What makes jollof rice unique? ›

Tomatoes give jollof rice its unique reddish colour. Fresh tomatoes are best used to prepare large quantities of jollof rice as they are cheaper than processed purees. Along with tomatoes, scotch bonnet also contributes to the colour of the rice. But it also adds extra spice.

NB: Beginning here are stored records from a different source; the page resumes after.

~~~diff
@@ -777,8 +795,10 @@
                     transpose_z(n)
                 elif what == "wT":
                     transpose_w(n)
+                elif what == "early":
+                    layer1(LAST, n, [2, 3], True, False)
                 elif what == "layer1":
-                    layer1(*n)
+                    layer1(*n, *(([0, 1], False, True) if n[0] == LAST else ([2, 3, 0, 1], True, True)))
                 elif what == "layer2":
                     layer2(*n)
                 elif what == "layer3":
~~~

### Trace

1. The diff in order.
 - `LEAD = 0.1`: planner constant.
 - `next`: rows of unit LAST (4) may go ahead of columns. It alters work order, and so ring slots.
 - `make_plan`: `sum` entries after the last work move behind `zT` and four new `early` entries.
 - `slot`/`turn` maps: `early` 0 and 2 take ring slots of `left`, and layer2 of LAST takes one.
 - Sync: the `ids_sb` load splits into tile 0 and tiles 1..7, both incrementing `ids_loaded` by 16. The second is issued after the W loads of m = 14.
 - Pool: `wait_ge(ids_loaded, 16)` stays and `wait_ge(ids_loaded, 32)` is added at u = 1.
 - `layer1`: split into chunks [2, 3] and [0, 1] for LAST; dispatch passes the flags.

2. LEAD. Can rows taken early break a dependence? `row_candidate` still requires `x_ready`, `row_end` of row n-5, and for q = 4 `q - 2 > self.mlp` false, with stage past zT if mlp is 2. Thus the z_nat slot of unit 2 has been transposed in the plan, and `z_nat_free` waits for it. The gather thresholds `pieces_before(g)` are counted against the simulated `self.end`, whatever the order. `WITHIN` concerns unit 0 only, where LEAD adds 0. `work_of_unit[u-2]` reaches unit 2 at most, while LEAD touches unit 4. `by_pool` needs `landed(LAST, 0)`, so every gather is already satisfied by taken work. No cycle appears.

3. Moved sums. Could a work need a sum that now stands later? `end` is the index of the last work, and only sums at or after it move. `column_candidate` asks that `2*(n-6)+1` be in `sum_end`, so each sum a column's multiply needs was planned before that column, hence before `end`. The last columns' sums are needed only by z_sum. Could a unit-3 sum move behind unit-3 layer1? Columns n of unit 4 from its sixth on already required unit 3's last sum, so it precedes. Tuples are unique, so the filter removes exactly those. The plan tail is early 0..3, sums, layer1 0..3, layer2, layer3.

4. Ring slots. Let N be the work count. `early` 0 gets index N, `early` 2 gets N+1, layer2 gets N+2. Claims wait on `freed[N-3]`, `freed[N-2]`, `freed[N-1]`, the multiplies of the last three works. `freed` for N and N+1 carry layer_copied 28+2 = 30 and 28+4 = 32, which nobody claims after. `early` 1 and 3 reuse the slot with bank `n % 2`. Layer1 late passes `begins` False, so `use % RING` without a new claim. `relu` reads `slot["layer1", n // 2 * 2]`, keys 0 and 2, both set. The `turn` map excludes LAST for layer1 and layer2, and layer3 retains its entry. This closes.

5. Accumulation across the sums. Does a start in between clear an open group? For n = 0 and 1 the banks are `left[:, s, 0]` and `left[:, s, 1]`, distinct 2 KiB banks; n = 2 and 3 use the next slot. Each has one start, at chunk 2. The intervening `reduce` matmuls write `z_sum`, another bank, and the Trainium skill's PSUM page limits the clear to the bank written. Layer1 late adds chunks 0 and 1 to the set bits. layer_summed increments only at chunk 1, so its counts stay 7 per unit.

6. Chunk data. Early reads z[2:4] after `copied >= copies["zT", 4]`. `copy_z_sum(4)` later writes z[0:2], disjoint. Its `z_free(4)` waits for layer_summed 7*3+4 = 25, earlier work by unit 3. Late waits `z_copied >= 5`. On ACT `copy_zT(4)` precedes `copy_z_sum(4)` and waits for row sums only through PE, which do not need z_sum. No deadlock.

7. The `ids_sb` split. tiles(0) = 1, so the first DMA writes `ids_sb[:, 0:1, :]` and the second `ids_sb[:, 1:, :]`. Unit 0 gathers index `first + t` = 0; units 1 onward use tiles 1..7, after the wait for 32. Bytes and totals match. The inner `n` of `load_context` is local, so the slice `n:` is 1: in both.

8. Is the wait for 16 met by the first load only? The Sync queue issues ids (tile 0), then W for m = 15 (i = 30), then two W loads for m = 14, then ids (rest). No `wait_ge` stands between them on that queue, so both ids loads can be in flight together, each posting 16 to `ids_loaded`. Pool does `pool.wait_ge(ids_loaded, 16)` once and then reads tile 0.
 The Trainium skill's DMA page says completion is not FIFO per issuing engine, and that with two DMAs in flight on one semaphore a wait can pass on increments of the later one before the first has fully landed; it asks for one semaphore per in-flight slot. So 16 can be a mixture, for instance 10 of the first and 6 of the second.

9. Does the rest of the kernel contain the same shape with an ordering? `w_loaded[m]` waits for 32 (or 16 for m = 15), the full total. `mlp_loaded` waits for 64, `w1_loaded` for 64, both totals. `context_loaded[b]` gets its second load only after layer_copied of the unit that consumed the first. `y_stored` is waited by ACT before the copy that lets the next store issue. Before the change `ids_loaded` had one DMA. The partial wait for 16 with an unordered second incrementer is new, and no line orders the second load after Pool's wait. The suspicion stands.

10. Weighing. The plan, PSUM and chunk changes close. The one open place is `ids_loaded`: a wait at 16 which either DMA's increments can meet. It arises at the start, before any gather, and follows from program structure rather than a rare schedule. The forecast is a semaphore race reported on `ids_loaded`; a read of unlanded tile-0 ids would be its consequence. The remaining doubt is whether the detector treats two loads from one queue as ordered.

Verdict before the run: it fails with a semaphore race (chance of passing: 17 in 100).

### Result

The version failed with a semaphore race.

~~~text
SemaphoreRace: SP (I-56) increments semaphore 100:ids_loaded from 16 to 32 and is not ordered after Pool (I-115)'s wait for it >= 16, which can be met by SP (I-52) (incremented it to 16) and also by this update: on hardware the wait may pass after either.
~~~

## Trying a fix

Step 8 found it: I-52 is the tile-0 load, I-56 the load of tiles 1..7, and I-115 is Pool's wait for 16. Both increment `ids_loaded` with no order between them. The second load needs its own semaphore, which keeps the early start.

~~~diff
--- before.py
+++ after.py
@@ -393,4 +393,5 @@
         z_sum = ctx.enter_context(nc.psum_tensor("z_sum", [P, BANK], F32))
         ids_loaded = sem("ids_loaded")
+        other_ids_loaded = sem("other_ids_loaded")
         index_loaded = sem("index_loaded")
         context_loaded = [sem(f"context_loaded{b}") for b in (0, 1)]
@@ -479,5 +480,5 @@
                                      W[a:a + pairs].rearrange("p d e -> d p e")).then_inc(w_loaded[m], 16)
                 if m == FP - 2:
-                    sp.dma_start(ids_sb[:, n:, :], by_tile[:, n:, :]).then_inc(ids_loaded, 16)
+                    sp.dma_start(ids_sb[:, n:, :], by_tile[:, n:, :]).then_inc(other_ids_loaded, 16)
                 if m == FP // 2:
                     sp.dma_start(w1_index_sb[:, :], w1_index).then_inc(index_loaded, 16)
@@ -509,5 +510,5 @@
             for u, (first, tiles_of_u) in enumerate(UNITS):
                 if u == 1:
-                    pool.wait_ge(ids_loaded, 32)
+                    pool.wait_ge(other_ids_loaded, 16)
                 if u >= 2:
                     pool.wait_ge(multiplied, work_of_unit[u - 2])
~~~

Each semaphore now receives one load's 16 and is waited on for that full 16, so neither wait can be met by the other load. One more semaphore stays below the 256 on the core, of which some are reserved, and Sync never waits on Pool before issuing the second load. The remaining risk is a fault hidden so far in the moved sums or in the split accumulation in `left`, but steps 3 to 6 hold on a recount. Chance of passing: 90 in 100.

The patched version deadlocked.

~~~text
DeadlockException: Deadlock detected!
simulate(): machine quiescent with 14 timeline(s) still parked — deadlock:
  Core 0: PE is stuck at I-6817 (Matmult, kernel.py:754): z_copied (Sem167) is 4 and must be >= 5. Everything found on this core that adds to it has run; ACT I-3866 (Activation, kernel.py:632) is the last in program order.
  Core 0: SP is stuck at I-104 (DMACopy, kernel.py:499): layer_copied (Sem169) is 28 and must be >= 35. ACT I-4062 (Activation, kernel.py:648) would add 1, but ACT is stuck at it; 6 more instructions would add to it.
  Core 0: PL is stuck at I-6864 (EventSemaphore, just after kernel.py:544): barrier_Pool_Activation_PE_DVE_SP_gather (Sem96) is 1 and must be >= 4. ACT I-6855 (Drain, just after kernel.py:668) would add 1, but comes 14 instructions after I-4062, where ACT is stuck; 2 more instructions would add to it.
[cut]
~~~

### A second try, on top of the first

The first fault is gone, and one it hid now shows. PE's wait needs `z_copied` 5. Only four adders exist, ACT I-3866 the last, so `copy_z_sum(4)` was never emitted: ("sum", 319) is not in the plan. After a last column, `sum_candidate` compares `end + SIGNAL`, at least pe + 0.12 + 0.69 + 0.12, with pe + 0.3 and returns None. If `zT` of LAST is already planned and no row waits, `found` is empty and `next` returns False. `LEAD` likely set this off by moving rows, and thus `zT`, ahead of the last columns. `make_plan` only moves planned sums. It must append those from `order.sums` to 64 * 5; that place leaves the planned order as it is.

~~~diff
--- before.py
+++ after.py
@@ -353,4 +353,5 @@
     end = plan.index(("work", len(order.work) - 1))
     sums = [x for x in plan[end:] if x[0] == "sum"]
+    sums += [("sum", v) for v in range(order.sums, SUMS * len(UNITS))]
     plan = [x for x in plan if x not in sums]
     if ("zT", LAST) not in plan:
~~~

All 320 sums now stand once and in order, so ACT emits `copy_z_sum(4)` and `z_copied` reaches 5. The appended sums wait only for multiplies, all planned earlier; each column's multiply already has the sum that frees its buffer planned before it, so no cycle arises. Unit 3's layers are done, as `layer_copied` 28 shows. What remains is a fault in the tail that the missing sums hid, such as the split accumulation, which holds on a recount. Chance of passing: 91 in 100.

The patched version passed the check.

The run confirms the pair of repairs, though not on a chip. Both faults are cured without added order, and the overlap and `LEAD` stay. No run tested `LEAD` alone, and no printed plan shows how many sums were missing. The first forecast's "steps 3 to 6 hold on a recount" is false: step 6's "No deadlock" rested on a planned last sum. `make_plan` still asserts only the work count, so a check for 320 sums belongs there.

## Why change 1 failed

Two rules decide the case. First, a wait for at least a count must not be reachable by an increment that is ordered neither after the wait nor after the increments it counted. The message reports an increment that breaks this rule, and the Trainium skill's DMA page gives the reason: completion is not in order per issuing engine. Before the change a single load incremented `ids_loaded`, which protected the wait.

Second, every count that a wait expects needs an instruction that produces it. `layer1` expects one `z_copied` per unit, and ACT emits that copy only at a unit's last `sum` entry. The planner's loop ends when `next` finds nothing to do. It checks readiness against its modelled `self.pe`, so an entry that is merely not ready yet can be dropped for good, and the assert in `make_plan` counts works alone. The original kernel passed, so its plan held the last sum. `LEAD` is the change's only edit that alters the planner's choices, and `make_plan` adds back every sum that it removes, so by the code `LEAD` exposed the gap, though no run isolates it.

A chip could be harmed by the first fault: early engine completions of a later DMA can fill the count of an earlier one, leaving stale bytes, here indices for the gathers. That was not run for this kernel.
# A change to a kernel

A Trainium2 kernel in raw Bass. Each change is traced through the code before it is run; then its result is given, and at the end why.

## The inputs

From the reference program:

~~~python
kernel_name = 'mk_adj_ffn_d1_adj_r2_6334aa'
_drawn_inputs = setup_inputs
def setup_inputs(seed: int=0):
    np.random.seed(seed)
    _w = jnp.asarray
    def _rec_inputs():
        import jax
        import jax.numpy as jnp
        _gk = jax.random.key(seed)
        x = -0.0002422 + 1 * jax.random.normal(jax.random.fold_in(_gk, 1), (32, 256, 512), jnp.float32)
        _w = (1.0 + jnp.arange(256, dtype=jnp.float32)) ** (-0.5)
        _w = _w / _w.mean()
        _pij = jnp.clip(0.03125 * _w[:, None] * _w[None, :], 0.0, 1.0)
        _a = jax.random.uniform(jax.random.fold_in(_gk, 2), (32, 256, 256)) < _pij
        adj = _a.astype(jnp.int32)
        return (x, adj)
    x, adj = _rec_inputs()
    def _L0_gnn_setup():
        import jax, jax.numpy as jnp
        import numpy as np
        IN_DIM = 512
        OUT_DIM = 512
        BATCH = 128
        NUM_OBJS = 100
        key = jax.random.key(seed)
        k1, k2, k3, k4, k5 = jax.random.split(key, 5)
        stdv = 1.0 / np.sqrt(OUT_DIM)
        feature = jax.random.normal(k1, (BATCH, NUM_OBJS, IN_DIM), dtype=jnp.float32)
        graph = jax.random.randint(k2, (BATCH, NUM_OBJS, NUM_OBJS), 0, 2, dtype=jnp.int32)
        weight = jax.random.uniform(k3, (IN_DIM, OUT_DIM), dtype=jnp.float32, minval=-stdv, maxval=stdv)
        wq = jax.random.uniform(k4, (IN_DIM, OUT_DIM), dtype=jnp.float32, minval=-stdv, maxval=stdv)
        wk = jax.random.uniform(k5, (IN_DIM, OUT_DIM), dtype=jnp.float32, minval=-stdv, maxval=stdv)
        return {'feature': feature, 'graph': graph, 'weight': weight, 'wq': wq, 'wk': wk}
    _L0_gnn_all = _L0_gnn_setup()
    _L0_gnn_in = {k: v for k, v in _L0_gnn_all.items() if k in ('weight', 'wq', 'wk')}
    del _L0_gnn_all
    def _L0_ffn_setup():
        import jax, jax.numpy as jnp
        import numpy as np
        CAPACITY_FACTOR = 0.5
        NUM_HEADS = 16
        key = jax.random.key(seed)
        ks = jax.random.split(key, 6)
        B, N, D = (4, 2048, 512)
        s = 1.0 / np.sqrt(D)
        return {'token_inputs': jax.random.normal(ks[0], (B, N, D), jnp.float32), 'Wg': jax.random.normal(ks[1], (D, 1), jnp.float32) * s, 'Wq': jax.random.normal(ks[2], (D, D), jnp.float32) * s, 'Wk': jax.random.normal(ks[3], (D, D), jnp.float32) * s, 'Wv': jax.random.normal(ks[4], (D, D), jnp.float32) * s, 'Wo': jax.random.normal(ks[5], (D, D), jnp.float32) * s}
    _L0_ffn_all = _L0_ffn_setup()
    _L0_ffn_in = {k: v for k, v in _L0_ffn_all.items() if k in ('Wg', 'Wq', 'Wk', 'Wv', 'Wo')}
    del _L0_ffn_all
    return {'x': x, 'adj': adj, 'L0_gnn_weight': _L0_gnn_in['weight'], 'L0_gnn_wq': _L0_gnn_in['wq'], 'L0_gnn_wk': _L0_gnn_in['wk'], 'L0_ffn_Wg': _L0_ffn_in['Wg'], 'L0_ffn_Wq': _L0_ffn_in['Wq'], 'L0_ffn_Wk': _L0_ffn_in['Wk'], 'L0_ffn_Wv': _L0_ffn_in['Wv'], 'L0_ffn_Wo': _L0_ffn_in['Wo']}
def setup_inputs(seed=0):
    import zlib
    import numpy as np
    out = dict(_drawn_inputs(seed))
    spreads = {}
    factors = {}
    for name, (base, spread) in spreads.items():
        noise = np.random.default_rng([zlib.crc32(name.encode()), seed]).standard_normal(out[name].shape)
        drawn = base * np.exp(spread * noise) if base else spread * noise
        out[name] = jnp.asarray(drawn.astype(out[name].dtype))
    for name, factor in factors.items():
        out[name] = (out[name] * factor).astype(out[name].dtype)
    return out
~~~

What country makes the best jollof rice? ›

Nigeria, Ghana, Senegal, Cameroon, and The Gambia all claim to have the best jollof rice recipes. So do Sierra Leone, Cameroon, Togo, Côte d'Ivoire, Liberia, and Mali. In 2023, the United Nations Educational, Scientific, and Cultural Organization (UNESCO) recognised Senegal as the origin of this culinary delight.

Should jollof rice be wet or dry? ›

From the NY Times: Cover pot and let cook until rice is al dente, about 45 minutes. Check after 30 minutes; if rice is sauce-logged, remove the lid to cook off the excess sauce. If rice seems dry, stir in 1 to 2 cups water. Allow the rice at the bottom of the pot to char a bit to infuse it with a smoky flavor.

Why do people add butter to Jollof? ›

The butter adds a special flavor and also “greases” the rice so they don't stick together. The onions sweat and create steam to further cook and flavor the rice.